- _Problem requirements_
Line filter on the word "assert": copy each matching line from the entries.

**** The input

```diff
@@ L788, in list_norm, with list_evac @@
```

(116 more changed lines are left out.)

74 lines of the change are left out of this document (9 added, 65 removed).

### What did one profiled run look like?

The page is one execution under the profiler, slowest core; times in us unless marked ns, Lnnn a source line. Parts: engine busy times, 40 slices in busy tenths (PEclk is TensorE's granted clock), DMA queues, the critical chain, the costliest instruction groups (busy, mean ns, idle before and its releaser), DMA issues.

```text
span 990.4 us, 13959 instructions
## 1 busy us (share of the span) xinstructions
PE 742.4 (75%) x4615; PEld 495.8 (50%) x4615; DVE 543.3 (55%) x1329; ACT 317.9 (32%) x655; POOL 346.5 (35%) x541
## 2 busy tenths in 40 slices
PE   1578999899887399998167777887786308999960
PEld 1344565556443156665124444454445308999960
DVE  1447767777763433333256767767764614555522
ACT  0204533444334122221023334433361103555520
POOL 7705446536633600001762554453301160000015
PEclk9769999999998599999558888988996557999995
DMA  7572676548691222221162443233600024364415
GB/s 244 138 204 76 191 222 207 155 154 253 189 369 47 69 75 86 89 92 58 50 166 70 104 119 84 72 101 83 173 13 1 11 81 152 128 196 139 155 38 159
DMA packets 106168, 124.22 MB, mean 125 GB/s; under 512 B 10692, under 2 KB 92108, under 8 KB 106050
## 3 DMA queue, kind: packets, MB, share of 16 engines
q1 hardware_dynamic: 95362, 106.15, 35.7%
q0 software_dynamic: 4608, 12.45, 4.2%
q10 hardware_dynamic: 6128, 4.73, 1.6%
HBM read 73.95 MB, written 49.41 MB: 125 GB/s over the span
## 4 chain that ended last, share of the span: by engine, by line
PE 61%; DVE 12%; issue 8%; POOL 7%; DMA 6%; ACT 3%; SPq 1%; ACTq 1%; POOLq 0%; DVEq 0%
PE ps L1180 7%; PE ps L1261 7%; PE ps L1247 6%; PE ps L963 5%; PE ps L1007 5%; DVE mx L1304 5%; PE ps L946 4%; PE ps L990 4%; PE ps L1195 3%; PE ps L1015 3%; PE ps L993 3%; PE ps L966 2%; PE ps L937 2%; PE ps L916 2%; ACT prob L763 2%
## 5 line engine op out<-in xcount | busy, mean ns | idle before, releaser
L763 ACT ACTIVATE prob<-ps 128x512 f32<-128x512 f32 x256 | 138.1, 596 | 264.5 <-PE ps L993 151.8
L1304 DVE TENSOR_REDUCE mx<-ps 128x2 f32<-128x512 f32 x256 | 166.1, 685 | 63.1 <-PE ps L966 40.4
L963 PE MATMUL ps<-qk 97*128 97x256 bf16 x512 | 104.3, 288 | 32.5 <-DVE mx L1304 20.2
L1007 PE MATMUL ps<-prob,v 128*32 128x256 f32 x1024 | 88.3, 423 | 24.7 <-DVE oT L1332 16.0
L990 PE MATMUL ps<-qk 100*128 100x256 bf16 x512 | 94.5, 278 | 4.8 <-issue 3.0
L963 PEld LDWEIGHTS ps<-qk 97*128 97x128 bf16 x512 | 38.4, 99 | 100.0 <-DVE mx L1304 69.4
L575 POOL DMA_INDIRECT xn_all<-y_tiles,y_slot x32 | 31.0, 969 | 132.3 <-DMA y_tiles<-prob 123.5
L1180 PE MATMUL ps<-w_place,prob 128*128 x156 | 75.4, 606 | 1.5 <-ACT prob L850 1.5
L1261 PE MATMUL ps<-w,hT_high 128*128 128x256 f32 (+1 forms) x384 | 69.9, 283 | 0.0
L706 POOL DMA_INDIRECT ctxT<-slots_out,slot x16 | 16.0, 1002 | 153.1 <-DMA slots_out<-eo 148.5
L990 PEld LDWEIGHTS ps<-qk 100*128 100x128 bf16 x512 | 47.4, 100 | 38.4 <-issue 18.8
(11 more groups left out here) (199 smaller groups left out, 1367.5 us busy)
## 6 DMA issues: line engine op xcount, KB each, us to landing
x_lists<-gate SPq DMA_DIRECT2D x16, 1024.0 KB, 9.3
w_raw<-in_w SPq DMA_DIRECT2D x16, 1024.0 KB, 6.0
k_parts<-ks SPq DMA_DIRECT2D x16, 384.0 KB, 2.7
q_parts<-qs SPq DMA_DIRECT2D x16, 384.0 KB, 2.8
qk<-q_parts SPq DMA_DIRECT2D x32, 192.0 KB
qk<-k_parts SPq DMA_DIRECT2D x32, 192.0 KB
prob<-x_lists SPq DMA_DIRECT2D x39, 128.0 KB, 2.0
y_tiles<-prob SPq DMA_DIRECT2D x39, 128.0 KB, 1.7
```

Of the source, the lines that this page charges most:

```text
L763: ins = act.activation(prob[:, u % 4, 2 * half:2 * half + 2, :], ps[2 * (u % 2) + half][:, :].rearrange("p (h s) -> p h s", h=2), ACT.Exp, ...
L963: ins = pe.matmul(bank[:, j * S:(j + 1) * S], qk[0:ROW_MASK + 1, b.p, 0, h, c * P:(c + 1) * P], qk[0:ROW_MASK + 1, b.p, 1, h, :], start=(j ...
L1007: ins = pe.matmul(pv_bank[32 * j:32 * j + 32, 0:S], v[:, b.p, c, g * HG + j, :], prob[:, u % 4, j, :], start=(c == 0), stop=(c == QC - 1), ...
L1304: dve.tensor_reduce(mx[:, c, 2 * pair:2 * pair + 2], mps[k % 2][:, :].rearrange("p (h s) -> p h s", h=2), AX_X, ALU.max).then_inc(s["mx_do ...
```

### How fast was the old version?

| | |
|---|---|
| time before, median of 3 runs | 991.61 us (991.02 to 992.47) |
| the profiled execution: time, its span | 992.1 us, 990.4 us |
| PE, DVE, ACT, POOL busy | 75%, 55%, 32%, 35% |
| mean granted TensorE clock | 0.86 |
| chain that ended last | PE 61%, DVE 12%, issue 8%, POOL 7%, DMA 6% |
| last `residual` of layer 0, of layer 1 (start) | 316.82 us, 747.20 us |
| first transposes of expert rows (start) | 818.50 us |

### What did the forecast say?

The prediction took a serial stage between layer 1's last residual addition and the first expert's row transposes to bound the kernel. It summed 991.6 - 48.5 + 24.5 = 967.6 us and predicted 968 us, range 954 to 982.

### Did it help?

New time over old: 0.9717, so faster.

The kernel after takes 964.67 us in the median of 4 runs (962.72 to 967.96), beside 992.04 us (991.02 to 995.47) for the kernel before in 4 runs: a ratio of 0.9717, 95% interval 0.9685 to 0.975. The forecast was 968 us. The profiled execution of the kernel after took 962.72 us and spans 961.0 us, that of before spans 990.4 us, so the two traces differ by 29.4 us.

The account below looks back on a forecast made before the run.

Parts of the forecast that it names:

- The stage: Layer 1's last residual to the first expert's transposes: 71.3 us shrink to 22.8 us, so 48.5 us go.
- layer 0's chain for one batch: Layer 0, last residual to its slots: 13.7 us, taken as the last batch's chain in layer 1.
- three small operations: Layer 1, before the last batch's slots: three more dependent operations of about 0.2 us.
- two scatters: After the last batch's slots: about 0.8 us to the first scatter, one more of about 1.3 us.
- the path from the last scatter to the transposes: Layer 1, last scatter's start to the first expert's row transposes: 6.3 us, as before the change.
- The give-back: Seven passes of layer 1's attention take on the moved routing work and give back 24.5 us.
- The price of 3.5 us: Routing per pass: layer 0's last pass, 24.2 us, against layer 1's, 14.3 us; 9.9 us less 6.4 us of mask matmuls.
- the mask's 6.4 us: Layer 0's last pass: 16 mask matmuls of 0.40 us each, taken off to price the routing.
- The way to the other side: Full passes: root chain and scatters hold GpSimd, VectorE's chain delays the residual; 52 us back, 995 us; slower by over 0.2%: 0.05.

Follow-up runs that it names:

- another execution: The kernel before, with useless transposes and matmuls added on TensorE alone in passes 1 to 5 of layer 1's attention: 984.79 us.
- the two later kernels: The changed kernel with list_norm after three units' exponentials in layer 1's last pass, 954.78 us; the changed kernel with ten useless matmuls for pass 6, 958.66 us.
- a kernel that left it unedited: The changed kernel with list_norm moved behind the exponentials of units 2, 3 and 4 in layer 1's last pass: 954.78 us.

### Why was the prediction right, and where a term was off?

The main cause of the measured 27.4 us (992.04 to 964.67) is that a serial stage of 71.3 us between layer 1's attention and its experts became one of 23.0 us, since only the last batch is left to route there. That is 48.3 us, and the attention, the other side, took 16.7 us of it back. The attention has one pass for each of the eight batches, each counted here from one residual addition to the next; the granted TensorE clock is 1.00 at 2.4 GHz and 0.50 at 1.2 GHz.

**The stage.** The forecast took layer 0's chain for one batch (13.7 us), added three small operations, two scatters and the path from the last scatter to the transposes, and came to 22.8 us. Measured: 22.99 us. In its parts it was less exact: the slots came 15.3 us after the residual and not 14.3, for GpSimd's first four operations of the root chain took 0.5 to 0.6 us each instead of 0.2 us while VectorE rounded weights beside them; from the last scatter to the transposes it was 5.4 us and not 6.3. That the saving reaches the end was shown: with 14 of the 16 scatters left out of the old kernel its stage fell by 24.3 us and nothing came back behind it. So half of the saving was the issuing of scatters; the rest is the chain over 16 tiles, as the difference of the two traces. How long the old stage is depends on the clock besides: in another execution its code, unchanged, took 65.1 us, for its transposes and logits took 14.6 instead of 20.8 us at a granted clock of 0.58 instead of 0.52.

********
**** The input

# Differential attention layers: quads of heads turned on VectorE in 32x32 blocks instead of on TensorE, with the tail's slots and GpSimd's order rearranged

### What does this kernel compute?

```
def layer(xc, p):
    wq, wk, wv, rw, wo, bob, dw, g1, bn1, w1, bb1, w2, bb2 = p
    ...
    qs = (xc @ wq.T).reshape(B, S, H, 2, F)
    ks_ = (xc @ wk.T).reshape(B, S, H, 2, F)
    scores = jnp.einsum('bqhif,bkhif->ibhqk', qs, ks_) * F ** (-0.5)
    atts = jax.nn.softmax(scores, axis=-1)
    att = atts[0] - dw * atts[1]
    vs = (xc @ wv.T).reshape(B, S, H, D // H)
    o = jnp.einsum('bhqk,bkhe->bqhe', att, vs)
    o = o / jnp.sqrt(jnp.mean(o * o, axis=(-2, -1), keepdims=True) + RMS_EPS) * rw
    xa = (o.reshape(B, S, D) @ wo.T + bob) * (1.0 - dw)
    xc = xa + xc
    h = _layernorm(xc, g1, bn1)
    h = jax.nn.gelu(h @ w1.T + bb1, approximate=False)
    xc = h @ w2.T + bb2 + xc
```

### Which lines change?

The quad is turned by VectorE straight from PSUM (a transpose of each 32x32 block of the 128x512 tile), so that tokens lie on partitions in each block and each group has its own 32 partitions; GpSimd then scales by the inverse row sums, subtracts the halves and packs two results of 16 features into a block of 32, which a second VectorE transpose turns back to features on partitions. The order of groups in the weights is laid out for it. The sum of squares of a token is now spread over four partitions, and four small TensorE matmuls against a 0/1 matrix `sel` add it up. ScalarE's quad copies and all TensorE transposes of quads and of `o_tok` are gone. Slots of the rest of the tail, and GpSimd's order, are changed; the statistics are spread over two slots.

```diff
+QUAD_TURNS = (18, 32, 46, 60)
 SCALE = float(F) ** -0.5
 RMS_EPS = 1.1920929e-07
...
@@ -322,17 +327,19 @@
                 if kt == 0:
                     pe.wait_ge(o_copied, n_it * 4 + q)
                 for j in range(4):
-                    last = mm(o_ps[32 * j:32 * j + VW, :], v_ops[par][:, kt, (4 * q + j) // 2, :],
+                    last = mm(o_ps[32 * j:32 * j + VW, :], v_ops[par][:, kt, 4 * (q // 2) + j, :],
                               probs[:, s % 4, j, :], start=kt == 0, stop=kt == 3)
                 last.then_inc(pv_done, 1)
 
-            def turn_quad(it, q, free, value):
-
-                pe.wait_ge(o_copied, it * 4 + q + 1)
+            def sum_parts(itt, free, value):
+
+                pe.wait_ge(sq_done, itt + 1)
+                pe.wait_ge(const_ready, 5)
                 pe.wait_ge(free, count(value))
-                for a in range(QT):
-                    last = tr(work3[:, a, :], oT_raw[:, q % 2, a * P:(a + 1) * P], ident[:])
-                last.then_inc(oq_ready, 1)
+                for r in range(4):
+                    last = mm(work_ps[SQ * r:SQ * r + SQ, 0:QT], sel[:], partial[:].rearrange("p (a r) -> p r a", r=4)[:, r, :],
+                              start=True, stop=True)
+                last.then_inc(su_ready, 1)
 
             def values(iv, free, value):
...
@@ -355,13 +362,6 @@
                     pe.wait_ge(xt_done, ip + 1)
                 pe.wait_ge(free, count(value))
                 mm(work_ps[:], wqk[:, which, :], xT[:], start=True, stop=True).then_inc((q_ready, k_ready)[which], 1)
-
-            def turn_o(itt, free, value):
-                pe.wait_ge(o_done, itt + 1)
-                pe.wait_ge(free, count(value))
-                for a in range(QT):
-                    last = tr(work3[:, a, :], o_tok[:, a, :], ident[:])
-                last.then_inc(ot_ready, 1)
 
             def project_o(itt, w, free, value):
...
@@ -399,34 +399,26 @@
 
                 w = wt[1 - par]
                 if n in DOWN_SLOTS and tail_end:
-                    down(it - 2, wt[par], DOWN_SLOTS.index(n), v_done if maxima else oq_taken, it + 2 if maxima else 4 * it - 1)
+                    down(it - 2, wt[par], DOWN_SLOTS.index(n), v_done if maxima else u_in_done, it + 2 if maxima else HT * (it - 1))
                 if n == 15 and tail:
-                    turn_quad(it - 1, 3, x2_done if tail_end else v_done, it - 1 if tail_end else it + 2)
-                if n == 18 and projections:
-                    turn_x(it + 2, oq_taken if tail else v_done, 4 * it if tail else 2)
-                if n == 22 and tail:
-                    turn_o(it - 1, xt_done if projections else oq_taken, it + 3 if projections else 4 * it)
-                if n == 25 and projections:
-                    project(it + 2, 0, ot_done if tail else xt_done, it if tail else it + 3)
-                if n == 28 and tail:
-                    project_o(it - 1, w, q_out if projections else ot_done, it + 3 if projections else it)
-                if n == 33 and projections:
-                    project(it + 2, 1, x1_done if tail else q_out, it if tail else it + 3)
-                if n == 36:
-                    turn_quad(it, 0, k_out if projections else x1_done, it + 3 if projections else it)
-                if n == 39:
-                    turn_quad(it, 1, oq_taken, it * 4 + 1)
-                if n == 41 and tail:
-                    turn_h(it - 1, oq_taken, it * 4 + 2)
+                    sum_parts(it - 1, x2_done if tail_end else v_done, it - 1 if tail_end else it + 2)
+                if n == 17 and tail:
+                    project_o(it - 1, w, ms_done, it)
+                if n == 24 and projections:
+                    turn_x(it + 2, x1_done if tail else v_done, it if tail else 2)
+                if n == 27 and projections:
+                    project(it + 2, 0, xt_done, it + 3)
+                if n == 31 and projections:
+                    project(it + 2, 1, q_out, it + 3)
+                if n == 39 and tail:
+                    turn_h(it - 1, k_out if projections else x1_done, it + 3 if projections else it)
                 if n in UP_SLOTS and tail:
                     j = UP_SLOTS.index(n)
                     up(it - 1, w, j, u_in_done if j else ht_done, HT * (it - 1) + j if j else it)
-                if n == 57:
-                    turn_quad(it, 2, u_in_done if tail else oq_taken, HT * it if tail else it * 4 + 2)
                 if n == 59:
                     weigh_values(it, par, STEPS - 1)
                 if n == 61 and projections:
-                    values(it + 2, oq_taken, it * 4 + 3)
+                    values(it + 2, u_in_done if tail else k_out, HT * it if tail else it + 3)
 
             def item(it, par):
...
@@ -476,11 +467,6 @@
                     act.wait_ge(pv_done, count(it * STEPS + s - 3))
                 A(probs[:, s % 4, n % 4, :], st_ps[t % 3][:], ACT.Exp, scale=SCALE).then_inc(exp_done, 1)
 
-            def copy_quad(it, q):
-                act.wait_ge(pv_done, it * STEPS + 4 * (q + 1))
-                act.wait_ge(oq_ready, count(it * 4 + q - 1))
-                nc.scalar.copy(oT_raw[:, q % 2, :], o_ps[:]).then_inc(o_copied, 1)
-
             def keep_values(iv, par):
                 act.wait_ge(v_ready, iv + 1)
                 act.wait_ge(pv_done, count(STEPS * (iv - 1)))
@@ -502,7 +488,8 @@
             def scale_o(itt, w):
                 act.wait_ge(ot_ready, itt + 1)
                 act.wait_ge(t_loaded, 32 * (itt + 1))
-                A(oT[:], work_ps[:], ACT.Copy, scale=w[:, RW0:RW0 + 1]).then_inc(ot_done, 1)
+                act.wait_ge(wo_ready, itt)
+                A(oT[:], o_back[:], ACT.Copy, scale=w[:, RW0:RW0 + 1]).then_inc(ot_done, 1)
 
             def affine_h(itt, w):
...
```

********
**** The input

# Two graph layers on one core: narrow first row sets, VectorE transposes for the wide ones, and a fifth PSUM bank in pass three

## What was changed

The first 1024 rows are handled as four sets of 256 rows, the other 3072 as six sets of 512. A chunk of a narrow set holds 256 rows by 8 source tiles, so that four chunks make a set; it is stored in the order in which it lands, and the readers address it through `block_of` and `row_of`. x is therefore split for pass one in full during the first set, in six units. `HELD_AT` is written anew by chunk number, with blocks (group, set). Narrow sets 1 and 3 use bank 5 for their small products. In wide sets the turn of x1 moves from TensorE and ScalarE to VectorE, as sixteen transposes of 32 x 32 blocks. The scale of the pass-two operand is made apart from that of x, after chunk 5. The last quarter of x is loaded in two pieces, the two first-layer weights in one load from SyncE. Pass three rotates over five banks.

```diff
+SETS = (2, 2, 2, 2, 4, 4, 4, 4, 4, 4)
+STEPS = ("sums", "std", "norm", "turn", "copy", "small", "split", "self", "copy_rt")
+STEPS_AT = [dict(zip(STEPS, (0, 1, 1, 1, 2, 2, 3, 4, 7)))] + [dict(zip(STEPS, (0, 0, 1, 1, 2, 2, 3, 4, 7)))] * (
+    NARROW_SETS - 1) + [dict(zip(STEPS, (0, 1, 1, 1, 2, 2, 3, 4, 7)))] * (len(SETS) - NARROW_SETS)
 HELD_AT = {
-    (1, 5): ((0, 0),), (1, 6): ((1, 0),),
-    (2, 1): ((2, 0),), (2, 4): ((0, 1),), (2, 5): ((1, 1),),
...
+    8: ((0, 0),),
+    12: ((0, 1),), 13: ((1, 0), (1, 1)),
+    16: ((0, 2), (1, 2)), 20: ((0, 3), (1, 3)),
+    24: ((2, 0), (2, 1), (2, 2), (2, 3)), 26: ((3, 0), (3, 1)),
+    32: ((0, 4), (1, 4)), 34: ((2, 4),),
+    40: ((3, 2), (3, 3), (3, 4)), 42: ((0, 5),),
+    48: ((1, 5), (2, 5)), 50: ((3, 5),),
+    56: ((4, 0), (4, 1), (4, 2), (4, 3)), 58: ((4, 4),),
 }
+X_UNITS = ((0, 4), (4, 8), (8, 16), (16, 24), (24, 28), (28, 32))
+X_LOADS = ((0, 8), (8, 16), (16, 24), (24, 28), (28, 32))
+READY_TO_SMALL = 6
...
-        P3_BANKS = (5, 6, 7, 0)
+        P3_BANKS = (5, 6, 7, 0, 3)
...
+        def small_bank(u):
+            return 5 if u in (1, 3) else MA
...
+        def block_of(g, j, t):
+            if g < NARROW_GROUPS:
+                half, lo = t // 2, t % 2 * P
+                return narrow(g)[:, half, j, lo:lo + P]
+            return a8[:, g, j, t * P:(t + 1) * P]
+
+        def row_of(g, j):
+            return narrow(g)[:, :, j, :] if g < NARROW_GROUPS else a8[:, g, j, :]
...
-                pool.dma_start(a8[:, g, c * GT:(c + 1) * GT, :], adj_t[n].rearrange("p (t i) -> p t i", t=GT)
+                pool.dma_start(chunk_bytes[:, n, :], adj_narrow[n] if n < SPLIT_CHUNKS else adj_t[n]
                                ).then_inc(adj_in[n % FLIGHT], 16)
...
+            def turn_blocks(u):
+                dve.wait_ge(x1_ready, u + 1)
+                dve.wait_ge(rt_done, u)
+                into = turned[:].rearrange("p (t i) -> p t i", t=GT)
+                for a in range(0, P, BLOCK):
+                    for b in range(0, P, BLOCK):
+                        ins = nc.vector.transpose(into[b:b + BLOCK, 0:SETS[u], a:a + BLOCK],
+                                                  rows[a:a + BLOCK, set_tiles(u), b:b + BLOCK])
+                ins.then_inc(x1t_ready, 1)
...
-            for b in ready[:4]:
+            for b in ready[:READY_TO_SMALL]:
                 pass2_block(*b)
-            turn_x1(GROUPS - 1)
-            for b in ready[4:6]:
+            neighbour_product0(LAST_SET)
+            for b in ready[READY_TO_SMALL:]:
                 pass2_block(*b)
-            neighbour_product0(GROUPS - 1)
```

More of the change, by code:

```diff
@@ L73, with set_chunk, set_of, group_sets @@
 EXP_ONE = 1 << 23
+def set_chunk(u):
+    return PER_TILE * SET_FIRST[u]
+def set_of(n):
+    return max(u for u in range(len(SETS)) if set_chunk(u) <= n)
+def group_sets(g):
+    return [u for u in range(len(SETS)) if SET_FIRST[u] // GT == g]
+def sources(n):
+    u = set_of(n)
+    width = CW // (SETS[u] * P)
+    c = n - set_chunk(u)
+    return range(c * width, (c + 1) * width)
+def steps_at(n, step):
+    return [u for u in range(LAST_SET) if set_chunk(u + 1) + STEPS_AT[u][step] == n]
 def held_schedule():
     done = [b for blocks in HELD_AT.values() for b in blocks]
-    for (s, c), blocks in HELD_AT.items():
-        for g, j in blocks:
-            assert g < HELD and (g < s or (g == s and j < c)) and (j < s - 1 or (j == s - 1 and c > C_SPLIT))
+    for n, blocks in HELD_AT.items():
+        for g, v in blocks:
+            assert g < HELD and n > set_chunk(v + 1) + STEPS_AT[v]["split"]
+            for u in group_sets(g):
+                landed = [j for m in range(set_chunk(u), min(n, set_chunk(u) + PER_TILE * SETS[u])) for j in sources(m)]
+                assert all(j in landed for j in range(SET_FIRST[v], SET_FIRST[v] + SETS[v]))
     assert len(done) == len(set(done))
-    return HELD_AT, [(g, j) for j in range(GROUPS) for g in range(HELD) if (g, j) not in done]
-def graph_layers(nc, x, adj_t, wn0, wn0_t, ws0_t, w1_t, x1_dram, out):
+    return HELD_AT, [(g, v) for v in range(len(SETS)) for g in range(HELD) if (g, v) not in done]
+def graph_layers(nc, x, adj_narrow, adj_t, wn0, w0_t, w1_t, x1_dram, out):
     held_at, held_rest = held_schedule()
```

********

- _Exercise output_
-            assert g < HELD and (g < s or (g == s and j < c)) and (j < s - 1 or (j == s - 1 and c > C_SPLIT))
+            assert g < HELD and n > set_chunk(v + 1) + STEPS_AT[v]["split"]
+                assert all(j in landed for j in range(SET_FIRST[v], SET_FIRST[v] + SETS[v]))
     assert len(done) == len(set(done))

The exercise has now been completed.